This is probably an easy one but...

[Rkonczyk]

So take this equation: 6=(15*x)/(15+x)
Now apparently the answer is x=10, but i require an explanation on how u get there. Also, is there a name for this type of equation? I think it would help if i could google it and get more practice

 

[MarkFL]

Hello, and welcome to FMH!

Begin with the given equation:

[MATH]6=\frac{15x}{15+x}[/MATH]
Observe that \(x\ne-15\) and multiply by \(x+15\)

[MATH]6(x+15)=15x[/MATH]
Divide by 3:

[MATH]2(x+15)=5x[/MATH]
Distribute on the LHS:

[MATH]2x+30=5x[/MATH]
Subtract \(2x\)

[MATH]30=3x[/MATH]
Divide by 3 and arrange as:

[MATH]x=10[/MATH]

 

[Rkonczyk]

Wow i right, it was easy lol that's a whole lot simpler than how they did it in the engineering book i was reading when i came across this. Thanks!

 

[Mr. Bland]

How did the engineering book do it?

 

[Rkonczyk]

They went from

6(15+x)=15*× to
90+6x=15x then
15x-6x=90
9x=90
X=10

And they made absolutely no attempt to explain it. In case you were curious, the original equation is based on a formula to find resistances in a parallel electrical circuit. I'm trying to teach myself electrical engineering but its been a while since highschool algebra

 

[MarkFL]

An engineering textbook is likely going to assume a solid background in algebra. I'm surprised it gave that many steps.

 

[Mr. Bland]

They went from

6(15+x)=15*× to
90+6x=15x then
15x-6x=90
9x=90
X=10

And they made absolutely no attempt to explain it.

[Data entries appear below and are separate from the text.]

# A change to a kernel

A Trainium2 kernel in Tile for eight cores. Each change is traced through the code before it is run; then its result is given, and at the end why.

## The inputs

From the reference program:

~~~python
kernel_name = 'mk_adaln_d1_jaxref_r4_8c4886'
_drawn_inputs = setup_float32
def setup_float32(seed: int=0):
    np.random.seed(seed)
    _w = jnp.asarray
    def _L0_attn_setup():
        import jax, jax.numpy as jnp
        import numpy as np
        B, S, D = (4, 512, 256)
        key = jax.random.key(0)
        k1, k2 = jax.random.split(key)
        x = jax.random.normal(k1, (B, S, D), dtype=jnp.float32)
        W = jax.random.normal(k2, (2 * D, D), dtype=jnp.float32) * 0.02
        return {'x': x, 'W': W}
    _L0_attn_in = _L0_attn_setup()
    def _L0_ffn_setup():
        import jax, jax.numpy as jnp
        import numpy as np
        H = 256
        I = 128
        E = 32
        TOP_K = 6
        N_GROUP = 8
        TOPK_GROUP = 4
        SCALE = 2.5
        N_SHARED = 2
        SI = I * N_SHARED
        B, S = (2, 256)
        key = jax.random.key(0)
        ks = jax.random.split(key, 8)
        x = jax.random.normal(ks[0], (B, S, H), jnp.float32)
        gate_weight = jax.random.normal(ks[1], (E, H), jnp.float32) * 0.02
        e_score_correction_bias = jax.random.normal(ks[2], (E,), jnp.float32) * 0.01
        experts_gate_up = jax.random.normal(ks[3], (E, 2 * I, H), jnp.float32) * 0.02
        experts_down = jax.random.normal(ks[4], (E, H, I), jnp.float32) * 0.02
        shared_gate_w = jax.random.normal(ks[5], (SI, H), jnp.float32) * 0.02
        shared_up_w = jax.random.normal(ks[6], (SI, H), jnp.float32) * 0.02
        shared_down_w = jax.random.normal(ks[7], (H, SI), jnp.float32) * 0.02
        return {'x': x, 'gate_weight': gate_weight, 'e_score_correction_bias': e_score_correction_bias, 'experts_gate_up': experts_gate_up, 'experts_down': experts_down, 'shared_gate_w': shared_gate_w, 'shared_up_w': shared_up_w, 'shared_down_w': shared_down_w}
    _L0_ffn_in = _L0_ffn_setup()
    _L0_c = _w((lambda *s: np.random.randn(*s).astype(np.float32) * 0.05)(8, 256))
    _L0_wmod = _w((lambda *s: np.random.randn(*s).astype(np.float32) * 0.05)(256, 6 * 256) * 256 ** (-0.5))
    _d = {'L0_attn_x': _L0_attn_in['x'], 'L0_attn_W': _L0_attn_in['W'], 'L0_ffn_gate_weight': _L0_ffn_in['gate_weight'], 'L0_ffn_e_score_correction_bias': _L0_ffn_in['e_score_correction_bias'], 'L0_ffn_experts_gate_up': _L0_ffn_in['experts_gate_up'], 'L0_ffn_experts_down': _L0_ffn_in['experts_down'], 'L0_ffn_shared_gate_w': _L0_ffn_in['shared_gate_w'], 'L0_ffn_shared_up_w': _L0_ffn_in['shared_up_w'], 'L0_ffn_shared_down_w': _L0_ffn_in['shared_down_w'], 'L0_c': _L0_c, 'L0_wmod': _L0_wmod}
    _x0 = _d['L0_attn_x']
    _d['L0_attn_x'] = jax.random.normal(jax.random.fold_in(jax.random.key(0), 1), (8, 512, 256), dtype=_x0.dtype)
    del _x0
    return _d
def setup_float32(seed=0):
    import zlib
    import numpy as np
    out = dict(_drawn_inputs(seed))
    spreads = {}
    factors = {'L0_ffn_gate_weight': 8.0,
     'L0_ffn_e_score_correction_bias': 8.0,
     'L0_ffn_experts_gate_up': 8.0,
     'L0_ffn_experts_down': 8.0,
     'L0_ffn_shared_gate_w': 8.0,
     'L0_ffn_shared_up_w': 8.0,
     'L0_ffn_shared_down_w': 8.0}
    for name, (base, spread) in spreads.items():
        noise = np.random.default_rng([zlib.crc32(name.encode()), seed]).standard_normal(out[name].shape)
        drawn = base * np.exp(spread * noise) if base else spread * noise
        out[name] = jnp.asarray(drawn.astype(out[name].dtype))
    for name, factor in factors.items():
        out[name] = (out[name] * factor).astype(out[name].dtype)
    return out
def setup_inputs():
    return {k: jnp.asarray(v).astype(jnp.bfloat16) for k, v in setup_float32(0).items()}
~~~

This is actually the same process that @MarkFL used in this post to solve this, except that the "distribution" step was performed earlier. It is in fact sufficient for demonstrating the process, as long as you can follow what happens from one step to the next.

Let's look at each item individually, then figure out what must have happened in-between...

[MATH]6 = \frac{15x}{15+x}[/MATH]​

This is the problem as initially stated.

[MATH]6(15 + x) = 15x[/MATH]​

This was found by multiplying both sides of the equation by [MATH]15 + x[/MATH]. Since the right side was a fraction with that as the denominator, it effectively undoes the fraction, leaving only the numerator. On the left side, it was simply a matter of multiplying with 6.

[MATH]90 + 6x = 15x[/MATH]​

Here, the multiplication on the left side was performed, and the right side was left unmodified. [MATH]a(b + c)[/MATH], when distributing, becomes [MATH]ab + ac[/MATH]. The 90 comes from the fact that [MATH]6 * 15 = 90[/MATH].

[MATH]15x - 6x = 90[/MATH]​

In this step, [MATH]6x[/MATH] was subtracted from both sides of the equation (giving [MATH]90 = 15x - 6x[/MATH]), then the sides were exchanged with one another. The logic is that all of the [MATH]x[/MATH] terms need to be together in order to solve for [MATH]x[/MATH].

[MATH]9x = 90[/MATH]​

This is the result of subtracting [MATH]15x - 6x[/MATH] on the left, without doing anything on the right.

[MATH]x = 10[/MATH]​

Finally, we divide both sides by 9 to solve for [MATH]x[/MATH].

 

[Rkonczyk]

I get it now. Thanks again!

 

[Rkonczyk]

I do have one more question that i just realized. Going back to markfl's original explanation, did we divide by 3 because its lowest common denominator or the highest?

 

[MarkFL]

I divided by 3 because at that point 3 was the greatest common factor present on both sides. I did this primarily to make the numbers smaller when distributing in the next step.

You want to be careful when dividing by any expression that contains the variable, because you may be removing a solution when doing so, if it is possible for that expression to be zero. Since it isn't possible for 3 to be 0 (even for small values of 3), we can do so without worry.

 

[Otis]

6 = (15*x)/(15+x) … is there a name for this type …

The right-hand side is an example of a 'rational function'.

?